*** The data ***
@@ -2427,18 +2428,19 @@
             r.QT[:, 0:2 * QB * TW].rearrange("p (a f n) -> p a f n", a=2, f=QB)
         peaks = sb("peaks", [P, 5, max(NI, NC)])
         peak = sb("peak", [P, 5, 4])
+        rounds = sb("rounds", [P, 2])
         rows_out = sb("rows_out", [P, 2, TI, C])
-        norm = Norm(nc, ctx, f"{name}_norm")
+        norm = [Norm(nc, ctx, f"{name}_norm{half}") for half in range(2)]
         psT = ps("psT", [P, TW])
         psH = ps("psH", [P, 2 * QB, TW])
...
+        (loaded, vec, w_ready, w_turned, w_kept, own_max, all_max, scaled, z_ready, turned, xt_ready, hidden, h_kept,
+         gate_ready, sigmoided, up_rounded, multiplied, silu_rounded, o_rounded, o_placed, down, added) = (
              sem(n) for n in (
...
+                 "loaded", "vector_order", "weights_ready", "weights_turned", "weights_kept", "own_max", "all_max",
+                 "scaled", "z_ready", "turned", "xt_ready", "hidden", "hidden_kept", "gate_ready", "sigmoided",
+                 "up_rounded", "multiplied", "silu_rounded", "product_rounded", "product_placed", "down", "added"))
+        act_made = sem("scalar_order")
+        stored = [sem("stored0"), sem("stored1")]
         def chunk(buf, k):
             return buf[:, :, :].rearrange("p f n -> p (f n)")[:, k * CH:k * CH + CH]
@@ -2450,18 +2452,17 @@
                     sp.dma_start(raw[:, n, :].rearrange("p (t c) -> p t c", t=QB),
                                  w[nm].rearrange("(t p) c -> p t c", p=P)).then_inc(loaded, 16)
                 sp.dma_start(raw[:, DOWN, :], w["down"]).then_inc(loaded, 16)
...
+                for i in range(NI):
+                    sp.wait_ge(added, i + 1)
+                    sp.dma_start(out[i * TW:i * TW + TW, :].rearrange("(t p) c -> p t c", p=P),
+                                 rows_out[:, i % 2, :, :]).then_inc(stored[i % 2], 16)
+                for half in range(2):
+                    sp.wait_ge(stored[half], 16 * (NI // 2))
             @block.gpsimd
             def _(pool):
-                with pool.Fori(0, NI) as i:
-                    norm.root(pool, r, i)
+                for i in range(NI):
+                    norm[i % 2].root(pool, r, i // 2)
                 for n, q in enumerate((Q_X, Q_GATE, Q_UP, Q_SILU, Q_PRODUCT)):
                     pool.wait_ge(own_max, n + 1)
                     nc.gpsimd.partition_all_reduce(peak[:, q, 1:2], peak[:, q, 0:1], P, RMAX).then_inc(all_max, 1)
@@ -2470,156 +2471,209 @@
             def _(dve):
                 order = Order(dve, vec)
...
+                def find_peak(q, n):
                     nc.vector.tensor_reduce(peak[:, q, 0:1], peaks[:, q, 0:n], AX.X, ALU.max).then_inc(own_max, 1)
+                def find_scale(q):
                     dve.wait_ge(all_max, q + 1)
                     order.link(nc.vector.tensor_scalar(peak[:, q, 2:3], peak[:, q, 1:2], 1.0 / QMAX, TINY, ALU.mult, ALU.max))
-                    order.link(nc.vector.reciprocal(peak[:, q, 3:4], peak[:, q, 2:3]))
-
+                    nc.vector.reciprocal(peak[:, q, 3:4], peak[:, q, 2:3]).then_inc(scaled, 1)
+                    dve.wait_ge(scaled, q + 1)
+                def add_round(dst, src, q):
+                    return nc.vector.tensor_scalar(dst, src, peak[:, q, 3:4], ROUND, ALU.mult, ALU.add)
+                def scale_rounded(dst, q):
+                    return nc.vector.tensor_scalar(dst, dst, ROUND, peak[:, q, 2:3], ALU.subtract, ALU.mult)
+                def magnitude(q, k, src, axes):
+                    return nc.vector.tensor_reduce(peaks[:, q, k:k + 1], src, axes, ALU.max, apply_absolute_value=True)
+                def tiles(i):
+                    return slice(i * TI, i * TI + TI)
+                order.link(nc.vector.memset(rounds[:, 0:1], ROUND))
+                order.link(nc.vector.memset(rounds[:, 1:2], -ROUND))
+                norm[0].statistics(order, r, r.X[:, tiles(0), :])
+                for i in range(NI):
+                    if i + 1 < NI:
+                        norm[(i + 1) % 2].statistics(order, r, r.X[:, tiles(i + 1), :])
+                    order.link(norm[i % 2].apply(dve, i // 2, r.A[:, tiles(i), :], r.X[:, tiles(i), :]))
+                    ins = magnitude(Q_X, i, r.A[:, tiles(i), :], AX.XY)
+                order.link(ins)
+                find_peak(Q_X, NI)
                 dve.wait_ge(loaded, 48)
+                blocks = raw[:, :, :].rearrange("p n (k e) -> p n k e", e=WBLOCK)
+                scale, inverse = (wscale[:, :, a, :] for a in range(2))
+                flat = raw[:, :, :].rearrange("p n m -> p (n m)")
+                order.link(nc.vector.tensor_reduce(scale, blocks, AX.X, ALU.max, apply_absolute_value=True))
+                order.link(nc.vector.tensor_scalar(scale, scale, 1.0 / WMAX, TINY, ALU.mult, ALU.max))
*** End of The data ***
**Activity**
Return every line from the entries above that includes the word "axes".

**Finished exercise**
+                def magnitude(q, k, src, axes):
+                    return nc.vector.tensor_reduce(peaks[:, q, k:k + 1], src, axes, ALU.max, apply_absolute_value=True)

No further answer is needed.